Somewhere below, one line contains "- Head 6's column" and a later line contains "11. Remaining places.". Output those two lines and everything between them exactly, and nothing else.

++++++++++++++++++++

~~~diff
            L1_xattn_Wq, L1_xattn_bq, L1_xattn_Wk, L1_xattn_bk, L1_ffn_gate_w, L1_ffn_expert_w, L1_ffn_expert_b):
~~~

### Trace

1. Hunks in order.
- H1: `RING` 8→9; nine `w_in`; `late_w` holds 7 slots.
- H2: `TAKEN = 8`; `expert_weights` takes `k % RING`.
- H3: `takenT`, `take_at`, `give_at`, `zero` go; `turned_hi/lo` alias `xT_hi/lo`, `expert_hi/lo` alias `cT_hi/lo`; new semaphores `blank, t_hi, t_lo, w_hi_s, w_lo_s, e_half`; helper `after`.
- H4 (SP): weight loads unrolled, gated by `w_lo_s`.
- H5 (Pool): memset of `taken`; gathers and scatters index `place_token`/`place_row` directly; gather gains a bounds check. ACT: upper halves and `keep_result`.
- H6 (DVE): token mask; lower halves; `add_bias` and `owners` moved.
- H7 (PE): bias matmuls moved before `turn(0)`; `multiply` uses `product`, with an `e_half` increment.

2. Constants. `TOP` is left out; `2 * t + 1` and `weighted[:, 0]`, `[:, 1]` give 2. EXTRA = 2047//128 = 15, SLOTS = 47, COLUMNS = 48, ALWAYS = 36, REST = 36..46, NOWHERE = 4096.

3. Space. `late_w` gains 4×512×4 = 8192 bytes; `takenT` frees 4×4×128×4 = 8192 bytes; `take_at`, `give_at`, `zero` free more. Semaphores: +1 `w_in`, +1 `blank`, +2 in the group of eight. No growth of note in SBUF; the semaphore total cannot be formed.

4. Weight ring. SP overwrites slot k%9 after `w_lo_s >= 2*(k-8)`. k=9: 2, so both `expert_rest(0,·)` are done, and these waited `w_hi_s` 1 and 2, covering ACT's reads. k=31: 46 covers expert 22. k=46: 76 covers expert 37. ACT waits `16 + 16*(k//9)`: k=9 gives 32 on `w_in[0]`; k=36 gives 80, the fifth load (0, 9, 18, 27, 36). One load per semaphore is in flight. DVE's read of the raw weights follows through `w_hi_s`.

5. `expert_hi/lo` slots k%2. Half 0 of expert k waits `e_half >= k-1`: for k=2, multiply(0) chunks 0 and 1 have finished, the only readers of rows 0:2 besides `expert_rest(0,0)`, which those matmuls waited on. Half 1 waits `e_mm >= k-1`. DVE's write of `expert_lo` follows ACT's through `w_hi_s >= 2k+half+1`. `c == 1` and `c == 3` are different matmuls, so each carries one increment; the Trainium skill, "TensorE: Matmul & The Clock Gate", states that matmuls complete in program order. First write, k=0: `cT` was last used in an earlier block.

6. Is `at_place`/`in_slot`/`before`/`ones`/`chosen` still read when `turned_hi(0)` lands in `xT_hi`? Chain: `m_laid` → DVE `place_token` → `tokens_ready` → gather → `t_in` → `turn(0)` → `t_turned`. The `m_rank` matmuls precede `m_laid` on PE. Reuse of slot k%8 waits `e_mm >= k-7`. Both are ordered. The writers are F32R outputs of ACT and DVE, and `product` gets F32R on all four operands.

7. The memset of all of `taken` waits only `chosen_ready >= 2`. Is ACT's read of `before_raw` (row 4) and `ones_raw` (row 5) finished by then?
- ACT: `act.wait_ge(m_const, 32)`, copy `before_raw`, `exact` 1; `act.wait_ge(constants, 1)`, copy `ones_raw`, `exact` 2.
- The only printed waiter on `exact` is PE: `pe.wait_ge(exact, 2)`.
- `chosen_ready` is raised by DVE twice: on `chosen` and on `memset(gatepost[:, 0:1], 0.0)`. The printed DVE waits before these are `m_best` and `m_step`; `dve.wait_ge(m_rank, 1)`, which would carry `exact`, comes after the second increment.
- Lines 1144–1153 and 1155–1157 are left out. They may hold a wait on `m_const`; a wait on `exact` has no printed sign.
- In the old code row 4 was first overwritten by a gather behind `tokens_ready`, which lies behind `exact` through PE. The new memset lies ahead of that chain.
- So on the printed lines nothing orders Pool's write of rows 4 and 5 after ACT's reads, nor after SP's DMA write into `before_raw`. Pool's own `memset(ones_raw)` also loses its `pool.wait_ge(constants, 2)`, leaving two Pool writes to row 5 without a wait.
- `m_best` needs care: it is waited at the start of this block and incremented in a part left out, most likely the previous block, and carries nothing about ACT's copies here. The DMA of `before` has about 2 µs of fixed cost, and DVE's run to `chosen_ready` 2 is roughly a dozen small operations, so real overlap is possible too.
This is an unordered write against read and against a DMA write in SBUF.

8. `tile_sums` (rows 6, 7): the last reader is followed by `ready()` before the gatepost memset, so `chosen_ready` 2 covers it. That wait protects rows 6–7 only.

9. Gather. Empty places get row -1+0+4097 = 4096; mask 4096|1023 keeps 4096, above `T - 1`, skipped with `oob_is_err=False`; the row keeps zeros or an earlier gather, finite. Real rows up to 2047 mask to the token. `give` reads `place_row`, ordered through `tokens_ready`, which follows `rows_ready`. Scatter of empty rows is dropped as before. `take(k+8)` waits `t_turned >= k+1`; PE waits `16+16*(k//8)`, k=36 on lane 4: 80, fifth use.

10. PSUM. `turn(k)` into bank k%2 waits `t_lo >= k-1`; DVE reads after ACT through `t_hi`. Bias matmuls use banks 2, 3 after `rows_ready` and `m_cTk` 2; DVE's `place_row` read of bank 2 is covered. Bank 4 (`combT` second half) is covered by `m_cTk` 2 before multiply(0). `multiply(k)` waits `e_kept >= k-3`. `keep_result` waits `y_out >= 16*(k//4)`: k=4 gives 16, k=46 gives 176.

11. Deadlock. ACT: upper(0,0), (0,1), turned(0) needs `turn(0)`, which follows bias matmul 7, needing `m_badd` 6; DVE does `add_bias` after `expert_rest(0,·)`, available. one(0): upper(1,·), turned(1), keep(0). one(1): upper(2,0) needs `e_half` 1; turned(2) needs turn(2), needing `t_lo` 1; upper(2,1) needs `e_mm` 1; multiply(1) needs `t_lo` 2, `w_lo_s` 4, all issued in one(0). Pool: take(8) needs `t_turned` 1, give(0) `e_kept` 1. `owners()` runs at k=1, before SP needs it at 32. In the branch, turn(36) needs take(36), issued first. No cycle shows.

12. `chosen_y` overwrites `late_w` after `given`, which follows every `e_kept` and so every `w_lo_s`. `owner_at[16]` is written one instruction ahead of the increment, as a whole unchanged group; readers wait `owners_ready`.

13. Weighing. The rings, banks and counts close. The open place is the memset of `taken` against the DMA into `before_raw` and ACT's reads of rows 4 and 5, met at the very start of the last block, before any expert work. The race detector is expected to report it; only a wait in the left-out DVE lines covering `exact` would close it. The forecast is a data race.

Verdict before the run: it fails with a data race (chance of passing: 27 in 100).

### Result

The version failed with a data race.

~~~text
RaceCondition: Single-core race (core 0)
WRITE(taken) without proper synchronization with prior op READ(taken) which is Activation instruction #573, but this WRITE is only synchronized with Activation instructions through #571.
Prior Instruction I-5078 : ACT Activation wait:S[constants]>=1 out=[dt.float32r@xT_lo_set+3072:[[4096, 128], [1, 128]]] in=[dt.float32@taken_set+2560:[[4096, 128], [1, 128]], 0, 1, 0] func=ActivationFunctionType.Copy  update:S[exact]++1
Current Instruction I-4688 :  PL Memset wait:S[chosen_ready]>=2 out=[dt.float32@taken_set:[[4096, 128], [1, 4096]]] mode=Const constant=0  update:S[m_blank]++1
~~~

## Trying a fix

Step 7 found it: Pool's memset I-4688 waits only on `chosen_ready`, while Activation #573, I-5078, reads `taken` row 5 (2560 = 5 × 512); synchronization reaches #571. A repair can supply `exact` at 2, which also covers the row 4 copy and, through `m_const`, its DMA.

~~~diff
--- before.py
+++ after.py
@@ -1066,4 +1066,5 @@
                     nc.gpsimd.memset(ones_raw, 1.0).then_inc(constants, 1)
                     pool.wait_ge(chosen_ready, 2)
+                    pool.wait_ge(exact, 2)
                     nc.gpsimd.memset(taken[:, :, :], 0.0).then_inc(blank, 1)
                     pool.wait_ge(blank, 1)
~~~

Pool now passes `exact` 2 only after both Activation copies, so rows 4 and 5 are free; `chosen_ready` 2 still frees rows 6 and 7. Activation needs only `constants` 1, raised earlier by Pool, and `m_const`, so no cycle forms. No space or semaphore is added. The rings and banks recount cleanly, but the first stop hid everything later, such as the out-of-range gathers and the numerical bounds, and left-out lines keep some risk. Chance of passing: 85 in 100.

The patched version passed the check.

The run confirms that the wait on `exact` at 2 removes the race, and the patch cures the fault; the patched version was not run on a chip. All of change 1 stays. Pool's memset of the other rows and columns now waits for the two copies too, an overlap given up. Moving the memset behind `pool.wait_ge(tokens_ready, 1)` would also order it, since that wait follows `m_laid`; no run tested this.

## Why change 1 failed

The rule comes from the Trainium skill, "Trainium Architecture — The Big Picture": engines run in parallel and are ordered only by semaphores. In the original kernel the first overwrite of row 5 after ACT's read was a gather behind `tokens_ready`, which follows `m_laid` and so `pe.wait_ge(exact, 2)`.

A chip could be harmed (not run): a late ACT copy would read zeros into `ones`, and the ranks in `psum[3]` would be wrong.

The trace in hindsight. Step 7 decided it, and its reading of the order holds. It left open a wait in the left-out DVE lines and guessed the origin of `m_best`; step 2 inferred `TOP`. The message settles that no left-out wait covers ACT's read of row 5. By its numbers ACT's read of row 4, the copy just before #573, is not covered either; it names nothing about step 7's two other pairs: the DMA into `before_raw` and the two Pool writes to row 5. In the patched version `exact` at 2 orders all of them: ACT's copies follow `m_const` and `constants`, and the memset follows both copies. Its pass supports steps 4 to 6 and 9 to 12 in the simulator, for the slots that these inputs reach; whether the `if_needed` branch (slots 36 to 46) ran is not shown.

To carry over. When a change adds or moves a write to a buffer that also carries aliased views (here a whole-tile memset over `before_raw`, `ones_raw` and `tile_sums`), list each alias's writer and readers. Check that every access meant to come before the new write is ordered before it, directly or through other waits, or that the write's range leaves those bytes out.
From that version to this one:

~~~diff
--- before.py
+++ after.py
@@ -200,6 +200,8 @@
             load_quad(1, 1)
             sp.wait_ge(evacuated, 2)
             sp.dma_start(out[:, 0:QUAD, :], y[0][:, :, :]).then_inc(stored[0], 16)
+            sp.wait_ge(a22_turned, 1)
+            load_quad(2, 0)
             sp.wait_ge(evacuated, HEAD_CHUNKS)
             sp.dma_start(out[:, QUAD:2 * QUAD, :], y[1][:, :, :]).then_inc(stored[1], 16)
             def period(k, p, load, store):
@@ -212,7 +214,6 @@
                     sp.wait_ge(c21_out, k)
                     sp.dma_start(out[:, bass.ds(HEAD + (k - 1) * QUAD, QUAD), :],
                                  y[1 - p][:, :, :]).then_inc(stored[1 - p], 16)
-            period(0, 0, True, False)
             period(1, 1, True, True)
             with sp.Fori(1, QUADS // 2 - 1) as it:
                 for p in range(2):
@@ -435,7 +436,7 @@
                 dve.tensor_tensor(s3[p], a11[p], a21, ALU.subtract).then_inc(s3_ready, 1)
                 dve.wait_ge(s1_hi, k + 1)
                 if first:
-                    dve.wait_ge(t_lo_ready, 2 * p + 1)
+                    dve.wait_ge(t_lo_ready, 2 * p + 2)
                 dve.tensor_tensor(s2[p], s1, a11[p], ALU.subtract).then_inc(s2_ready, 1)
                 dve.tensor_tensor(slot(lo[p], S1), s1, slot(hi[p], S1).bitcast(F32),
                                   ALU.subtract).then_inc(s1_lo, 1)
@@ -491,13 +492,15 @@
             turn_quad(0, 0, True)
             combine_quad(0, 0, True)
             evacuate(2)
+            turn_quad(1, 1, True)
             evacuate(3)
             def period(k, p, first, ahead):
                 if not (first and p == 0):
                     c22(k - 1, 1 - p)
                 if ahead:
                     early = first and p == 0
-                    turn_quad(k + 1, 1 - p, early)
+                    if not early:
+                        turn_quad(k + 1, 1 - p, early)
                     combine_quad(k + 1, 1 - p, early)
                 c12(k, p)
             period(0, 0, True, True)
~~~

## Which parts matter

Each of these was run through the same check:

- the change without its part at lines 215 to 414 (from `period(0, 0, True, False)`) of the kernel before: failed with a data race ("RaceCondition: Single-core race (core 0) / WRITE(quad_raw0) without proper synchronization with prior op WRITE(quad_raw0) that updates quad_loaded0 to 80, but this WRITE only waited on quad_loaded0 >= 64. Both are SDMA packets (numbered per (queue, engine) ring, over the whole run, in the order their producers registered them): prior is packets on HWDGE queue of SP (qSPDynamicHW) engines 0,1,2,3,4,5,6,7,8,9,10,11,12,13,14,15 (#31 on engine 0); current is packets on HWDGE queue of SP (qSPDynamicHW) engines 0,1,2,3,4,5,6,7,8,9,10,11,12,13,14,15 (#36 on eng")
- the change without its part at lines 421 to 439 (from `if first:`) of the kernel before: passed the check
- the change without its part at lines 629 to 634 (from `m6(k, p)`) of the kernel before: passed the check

++++++++++++++++++++

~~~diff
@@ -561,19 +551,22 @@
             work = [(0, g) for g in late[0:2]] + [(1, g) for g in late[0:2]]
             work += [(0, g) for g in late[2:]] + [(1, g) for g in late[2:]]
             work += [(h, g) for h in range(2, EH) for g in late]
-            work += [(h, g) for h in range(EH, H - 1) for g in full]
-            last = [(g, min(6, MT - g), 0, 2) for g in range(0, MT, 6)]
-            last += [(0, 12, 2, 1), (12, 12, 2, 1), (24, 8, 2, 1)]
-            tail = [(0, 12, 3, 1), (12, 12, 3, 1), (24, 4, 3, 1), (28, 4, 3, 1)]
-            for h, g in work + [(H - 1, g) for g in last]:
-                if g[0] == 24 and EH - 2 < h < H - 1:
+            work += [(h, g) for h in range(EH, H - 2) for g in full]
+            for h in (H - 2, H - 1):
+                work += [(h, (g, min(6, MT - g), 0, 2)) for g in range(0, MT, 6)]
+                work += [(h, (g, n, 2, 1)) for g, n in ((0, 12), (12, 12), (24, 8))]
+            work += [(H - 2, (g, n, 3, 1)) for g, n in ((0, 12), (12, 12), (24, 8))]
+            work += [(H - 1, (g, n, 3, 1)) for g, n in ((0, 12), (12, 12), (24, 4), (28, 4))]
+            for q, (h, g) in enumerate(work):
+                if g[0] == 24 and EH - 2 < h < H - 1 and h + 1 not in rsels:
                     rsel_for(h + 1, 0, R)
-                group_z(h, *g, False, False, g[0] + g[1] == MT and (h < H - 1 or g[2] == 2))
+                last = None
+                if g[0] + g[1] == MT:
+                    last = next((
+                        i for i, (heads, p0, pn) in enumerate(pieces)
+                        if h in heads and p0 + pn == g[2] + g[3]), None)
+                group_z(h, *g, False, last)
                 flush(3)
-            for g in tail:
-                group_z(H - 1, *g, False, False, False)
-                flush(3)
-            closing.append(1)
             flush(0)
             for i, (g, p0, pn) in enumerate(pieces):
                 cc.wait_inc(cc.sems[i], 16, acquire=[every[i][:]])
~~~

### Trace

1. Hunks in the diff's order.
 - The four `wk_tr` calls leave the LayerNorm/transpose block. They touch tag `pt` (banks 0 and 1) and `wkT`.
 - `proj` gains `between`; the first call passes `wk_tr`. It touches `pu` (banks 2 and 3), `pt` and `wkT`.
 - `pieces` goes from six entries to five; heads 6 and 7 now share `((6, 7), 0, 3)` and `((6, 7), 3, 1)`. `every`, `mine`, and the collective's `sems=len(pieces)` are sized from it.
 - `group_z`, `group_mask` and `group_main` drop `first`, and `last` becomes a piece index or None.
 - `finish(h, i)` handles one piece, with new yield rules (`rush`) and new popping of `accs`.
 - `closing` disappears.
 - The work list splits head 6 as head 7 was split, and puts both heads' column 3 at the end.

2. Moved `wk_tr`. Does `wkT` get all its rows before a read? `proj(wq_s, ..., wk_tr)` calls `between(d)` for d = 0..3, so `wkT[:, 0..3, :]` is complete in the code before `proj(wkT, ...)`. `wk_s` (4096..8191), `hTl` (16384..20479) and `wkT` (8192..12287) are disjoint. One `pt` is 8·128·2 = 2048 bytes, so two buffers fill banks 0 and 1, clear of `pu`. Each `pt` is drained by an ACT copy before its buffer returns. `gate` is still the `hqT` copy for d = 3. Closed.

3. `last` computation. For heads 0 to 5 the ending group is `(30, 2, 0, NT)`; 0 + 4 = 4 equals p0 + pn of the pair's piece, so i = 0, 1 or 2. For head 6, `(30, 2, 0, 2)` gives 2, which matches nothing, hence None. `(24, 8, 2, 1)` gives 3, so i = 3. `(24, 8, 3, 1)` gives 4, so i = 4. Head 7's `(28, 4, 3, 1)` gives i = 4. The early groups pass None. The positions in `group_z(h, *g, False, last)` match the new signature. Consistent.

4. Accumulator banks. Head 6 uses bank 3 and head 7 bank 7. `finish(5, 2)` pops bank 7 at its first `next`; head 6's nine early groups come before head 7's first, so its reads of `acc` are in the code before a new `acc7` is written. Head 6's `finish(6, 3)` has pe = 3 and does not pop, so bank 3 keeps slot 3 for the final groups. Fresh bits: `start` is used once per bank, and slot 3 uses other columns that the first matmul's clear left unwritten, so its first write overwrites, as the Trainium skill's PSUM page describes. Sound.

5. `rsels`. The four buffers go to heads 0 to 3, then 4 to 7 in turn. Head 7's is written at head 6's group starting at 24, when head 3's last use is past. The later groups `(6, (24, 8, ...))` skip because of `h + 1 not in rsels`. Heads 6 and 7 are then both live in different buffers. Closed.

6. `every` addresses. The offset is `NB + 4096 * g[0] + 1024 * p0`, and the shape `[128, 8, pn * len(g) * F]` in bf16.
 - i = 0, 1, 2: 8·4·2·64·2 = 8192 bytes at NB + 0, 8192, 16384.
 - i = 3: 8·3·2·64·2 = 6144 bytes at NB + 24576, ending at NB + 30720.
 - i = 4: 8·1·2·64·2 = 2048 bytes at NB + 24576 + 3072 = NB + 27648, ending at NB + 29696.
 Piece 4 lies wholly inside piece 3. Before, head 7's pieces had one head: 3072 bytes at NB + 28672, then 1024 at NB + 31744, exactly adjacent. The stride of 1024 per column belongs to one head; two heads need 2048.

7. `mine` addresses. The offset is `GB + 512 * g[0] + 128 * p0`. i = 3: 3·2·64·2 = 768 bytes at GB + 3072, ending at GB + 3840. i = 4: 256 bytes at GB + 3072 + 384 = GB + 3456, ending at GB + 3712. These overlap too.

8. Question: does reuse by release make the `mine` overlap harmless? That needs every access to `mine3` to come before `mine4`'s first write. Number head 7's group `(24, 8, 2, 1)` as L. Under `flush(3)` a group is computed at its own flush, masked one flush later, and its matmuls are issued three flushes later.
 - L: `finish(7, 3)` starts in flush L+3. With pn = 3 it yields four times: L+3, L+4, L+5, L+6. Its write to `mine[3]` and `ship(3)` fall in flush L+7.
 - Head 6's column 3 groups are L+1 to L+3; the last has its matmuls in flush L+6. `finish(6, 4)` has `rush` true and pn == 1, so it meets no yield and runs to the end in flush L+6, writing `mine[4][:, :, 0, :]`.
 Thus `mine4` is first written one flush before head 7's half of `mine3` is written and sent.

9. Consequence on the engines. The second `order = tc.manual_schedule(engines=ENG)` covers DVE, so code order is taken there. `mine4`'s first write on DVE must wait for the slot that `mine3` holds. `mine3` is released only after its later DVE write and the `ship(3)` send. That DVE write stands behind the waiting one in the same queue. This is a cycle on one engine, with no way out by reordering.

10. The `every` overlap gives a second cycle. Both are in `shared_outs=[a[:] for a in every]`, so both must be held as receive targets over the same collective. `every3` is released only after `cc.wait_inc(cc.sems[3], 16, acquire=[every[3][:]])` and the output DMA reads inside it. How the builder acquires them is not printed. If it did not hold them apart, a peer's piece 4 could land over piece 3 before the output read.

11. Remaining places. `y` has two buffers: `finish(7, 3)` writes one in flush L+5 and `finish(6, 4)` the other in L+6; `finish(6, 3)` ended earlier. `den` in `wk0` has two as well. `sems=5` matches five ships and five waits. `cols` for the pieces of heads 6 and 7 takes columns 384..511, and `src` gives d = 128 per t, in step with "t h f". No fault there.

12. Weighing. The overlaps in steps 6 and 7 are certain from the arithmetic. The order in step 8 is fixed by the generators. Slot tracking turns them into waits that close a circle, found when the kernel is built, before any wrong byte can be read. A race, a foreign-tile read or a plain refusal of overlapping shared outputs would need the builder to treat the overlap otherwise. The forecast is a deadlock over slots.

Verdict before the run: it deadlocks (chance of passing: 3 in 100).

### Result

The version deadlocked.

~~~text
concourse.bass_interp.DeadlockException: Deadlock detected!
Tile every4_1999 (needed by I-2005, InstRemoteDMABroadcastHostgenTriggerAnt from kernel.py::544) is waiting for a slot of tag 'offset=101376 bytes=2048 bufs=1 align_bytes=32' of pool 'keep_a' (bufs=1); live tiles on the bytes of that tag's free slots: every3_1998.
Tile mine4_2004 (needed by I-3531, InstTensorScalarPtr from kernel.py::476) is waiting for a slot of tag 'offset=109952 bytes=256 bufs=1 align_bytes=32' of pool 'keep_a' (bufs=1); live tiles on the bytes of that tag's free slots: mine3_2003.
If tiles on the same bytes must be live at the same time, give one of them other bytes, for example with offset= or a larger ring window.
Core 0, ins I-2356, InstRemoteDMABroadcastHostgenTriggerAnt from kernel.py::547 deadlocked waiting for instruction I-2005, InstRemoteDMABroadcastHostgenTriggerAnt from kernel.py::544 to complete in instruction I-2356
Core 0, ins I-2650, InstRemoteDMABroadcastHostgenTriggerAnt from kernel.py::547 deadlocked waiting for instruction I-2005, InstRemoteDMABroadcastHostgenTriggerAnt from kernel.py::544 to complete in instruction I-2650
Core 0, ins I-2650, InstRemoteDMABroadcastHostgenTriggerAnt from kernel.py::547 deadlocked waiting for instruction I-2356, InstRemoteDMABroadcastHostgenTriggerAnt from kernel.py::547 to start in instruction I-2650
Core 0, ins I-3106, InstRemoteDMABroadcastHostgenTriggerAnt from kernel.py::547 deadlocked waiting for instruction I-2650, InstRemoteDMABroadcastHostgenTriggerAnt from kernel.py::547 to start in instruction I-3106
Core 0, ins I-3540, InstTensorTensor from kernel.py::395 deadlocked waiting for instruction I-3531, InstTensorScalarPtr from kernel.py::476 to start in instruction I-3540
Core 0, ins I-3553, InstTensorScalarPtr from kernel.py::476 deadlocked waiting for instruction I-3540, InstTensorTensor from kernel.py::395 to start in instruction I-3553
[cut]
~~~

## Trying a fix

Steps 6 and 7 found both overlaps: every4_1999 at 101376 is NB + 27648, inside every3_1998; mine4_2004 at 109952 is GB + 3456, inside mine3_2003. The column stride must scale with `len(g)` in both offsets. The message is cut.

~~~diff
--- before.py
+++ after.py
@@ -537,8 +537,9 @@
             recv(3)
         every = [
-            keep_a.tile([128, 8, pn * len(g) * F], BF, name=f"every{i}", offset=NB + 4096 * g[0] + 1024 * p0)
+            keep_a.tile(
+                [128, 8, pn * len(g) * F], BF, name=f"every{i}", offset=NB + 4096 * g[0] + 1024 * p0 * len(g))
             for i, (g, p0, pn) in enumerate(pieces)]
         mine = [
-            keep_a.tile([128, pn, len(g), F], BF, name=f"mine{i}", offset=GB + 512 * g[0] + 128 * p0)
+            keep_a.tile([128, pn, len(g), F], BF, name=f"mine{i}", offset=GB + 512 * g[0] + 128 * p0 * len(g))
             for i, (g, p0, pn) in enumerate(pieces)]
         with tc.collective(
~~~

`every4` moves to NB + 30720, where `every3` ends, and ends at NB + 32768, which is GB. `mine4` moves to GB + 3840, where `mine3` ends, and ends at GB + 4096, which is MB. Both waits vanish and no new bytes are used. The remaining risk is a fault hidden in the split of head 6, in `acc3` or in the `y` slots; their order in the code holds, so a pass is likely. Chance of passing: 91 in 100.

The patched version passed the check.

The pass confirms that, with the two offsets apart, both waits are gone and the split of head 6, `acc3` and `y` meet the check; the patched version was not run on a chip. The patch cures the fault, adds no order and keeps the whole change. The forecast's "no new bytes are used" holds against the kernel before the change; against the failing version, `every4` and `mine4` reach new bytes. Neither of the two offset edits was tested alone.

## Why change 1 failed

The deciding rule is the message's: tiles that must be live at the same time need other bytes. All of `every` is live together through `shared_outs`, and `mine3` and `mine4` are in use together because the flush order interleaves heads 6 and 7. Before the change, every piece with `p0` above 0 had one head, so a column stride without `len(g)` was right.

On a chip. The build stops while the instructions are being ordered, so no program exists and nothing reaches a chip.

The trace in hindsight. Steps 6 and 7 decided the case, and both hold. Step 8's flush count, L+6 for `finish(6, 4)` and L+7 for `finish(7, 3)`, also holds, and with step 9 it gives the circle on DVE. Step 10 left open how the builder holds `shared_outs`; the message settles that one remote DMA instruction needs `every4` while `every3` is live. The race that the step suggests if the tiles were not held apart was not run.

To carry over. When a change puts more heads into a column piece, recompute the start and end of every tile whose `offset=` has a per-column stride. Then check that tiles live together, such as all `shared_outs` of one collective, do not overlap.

++++++++++++++++++++

# Answer for this exercise:
 - Head 6's column 3 groups are L+1 to L+3; the last has its matmuls in flush L+6. `finish(6, 4)` has `rush` true and pn == 1, so it meets no yield and runs to the end in flush L+6, writing `mine[4][:, :, 0, :]`.
 Thus `mine4` is first written one flush before head 7's half of `mine3` is written and sent.

9. Consequence on the engines. The second `order = tc.manual_schedule(engines=ENG)` covers DVE, so code order is taken there. `mine4`'s first write on DVE must wait for the slot that `mine3` holds. `mine3` is released only after its later DVE write and the `ship(3)` send. That DVE write stands behind the waiting one in the same queue. This is a cycle on one engine, with no way out by reordering.

10. The `every` overlap gives a second cycle. Both are in `shared_outs=[a[:] for a in every]`, so both must be held as receive targets over the same collective. `every3` is released only after `cc.wait_inc(cc.sems[3], 16, acquire=[every[3][:]])` and the output DMA reads inside it. How the builder acquires them is not printed. If it did not hold them apart, a peer's piece 4 could land over piece 3 before the output read.

11. Remaining places. `y` has two buffers: `finish(7, 3)` writes one in flush L+5 and `finish(6, 4)` the other in L+6; `finish(6, 3)` ended earlier. `den` in `wk0` has two as well. `sems=5` matches five ships and five waits. `cols` for the pieces of heads 6 and 7 takes columns 384..511, and `src` gives d = 128 per t, in step with "t h f". No fault there.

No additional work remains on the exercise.